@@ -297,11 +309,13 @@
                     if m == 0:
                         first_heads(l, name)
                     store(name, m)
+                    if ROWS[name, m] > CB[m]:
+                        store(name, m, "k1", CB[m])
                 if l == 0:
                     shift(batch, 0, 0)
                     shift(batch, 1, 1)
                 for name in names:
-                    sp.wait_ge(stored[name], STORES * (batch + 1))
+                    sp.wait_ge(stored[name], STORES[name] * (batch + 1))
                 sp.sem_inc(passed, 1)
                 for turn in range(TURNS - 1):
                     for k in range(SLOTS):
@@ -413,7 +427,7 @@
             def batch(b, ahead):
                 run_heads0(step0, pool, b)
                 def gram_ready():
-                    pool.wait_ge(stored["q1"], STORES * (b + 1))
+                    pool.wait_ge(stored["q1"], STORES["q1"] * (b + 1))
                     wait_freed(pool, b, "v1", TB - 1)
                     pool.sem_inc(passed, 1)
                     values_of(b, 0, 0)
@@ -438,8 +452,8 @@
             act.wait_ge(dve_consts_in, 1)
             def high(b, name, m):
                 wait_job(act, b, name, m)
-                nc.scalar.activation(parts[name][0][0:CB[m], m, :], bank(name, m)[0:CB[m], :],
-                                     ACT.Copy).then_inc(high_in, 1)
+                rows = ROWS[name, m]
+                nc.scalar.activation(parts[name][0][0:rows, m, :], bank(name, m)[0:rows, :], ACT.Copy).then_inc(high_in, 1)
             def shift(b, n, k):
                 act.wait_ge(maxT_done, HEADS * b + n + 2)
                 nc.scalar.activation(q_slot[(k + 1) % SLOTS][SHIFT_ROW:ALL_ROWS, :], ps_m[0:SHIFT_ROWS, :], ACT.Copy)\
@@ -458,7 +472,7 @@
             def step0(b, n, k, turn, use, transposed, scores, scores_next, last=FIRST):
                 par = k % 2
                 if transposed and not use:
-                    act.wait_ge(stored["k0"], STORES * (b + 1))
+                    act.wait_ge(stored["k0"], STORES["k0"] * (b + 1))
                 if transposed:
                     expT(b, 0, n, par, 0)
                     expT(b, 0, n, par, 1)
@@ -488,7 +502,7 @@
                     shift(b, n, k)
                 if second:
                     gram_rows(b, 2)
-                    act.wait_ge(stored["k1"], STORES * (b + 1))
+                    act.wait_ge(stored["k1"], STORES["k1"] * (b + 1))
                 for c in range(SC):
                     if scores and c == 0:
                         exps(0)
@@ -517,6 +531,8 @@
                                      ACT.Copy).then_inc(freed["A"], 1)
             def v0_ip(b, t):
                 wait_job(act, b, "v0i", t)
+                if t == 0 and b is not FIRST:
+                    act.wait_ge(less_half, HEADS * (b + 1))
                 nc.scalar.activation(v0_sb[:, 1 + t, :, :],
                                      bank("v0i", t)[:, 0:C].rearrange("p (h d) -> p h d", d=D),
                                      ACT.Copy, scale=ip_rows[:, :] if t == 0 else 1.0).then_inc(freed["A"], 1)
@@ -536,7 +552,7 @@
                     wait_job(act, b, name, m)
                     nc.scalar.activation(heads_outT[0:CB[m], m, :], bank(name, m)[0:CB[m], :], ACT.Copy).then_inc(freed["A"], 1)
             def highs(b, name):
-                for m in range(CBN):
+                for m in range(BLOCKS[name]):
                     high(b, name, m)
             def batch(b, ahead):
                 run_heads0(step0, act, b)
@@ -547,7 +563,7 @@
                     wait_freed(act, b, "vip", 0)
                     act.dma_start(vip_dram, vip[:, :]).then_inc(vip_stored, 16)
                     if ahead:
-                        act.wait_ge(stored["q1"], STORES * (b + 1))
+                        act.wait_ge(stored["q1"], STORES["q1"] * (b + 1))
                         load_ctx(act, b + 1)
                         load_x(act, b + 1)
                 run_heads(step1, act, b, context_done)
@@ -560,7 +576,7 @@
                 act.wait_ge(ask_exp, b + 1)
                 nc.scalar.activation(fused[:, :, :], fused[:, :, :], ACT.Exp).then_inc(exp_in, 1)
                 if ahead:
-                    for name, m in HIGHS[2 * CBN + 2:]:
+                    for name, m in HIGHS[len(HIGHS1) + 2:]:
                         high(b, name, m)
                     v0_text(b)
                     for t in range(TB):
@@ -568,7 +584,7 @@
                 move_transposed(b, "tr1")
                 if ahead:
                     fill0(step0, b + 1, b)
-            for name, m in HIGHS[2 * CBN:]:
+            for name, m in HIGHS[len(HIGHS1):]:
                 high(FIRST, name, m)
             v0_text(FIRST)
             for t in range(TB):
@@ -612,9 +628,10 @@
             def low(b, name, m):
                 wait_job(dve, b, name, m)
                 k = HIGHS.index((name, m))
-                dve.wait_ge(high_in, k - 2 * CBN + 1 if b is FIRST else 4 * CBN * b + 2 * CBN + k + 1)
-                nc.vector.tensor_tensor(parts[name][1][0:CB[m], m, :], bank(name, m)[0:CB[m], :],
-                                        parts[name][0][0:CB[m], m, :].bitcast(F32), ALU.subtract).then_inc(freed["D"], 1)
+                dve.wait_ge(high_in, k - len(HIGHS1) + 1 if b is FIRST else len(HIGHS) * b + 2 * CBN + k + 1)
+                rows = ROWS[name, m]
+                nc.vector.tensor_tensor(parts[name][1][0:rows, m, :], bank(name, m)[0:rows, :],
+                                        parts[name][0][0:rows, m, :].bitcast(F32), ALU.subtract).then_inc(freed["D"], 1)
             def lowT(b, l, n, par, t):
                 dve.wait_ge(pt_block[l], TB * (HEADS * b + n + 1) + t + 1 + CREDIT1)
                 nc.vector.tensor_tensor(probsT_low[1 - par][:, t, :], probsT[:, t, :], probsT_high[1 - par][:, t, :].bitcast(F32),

Exercise prompt
Output all of the entries without altering a single word.

Answer for this exercise
@@ -297,11 +309,13 @@
                     if m == 0:
                         first_heads(l, name)
                     store(name, m)
+                    if ROWS[name, m] > CB[m]:
+                        store(name, m, "k1", CB[m])
                 if l == 0:
                     shift(batch, 0, 0)
                     shift(batch, 1, 1)
                 for name in names:
-                    sp.wait_ge(stored[name], STORES * (batch + 1))
+                    sp.wait_ge(stored[name], STORES[name] * (batch + 1))
                 sp.sem_inc(passed, 1)
                 for turn in range(TURNS - 1):
                     for k in range(SLOTS):
@@ -413,7 +427,7 @@
             def batch(b, ahead):
                 run_heads0(step0, pool, b)
                 def gram_ready():
-                    pool.wait_ge(stored["q1"], STORES * (b + 1))
+                    pool.wait_ge(stored["q1"], STORES["q1"] * (b + 1))
                     wait_freed(pool, b, "v1", TB - 1)
                     pool.sem_inc(passed, 1)
                     values_of(b, 0, 0)
@@ -438,8 +452,8 @@
             act.wait_ge(dve_consts_in, 1)
             def high(b, name, m):
                 wait_job(act, b, name, m)
-                nc.scalar.activation(parts[name][0][0:CB[m], m, :], bank(name, m)[0:CB[m], :],
-                                     ACT.Copy).then_inc(high_in, 1)
+                rows = ROWS[name, m]
+                nc.scalar.activation(parts[name][0][0:rows, m, :], bank(name, m)[0:rows, :], ACT.Copy).then_inc(high_in, 1)
             def shift(b, n, k):
                 act.wait_ge(maxT_done, HEADS * b + n + 2)
                 nc.scalar.activation(q_slot[(k + 1) % SLOTS][SHIFT_ROW:ALL_ROWS, :], ps_m[0:SHIFT_ROWS, :], ACT.Copy)\
@@ -458,7 +472,7 @@
             def step0(b, n, k, turn, use, transposed, scores, scores_next, last=FIRST):
                 par = k % 2
                 if transposed and not use:
-                    act.wait_ge(stored["k0"], STORES * (b + 1))
+                    act.wait_ge(stored["k0"], STORES["k0"] * (b + 1))
                 if transposed:
                     expT(b, 0, n, par, 0)
                     expT(b, 0, n, par, 1)
@@ -488,7 +502,7 @@
                     shift(b, n, k)
                 if second:
                     gram_rows(b, 2)
-                    act.wait_ge(stored["k1"], STORES * (b + 1))
+                    act.wait_ge(stored["k1"], STORES["k1"] * (b + 1))
                 for c in range(SC):
                     if scores and c == 0:
                         exps(0)
@@ -517,6 +531,8 @@
                                      ACT.Copy).then_inc(freed["A"], 1)
             def v0_ip(b, t):
                 wait_job(act, b, "v0i", t)
+                if t == 0 and b is not FIRST:
+                    act.wait_ge(less_half, HEADS * (b + 1))
                 nc.scalar.activation(v0_sb[:, 1 + t, :, :],
                                      bank("v0i", t)[:, 0:C].rearrange("p (h d) -> p h d", d=D),
                                      ACT.Copy, scale=ip_rows[:, :] if t == 0 else 1.0).then_inc(freed["A"], 1)
@@ -536,7 +552,7 @@
                     wait_job(act, b, name, m)
                     nc.scalar.activation(heads_outT[0:CB[m], m, :], bank(name, m)[0:CB[m], :], ACT.Copy).then_inc(freed["A"], 1)
             def highs(b, name):
-                for m in range(CBN):
+                for m in range(BLOCKS[name]):
                     high(b, name, m)
             def batch(b, ahead):
                 run_heads0(step0, act, b)
@@ -547,7 +563,7 @@
                     wait_freed(act, b, "vip", 0)
                     act.dma_start(vip_dram, vip[:, :]).then_inc(vip_stored, 16)
                     if ahead:
-                        act.wait_ge(stored["q1"], STORES * (b + 1))
+                        act.wait_ge(stored["q1"], STORES["q1"] * (b + 1))
                         load_ctx(act, b + 1)
                         load_x(act, b + 1)
                 run_heads(step1, act, b, context_done)
@@ -560,7 +576,7 @@
                 act.wait_ge(ask_exp, b + 1)
                 nc.scalar.activation(fused[:, :, :], fused[:, :, :], ACT.Exp).then_inc(exp_in, 1)
                 if ahead:
-                    for name, m in HIGHS[2 * CBN + 2:]:
+                    for name, m in HIGHS[len(HIGHS1) + 2:]:
                         high(b, name, m)
                     v0_text(b)
                     for t in range(TB):
@@ -568,7 +584,7 @@
                 move_transposed(b, "tr1")
                 if ahead:
                     fill0(step0, b + 1, b)
-            for name, m in HIGHS[2 * CBN:]:
+            for name, m in HIGHS[len(HIGHS1):]:
                 high(FIRST, name, m)
             v0_text(FIRST)
             for t in range(TB):
@@ -612,9 +628,10 @@
             def low(b, name, m):
                 wait_job(dve, b, name, m)
                 k = HIGHS.index((name, m))
-                dve.wait_ge(high_in, k - 2 * CBN + 1 if b is FIRST else 4 * CBN * b + 2 * CBN + k + 1)
-                nc.vector.tensor_tensor(parts[name][1][0:CB[m], m, :], bank(name, m)[0:CB[m], :],
-                                        parts[name][0][0:CB[m], m, :].bitcast(F32), ALU.subtract).then_inc(freed["D"], 1)
+                dve.wait_ge(high_in, k - len(HIGHS1) + 1 if b is FIRST else len(HIGHS) * b + 2 * CBN + k + 1)
+                rows = ROWS[name, m]
+                nc.vector.tensor_tensor(parts[name][1][0:rows, m, :], bank(name, m)[0:rows, :],
+                                        parts[name][0][0:rows, m, :].bitcast(F32), ALU.subtract).then_inc(freed["D"], 1)
             def lowT(b, l, n, par, t):
                 dve.wait_ge(pt_block[l], TB * (HEADS * b + n + 1) + t + 1 + CREDIT1)
                 nc.vector.tensor_tensor(probsT_low[1 - par][:, t, :], probsT[:, t, :], probsT_high[1 - par][:, t, :].bitcast(F32),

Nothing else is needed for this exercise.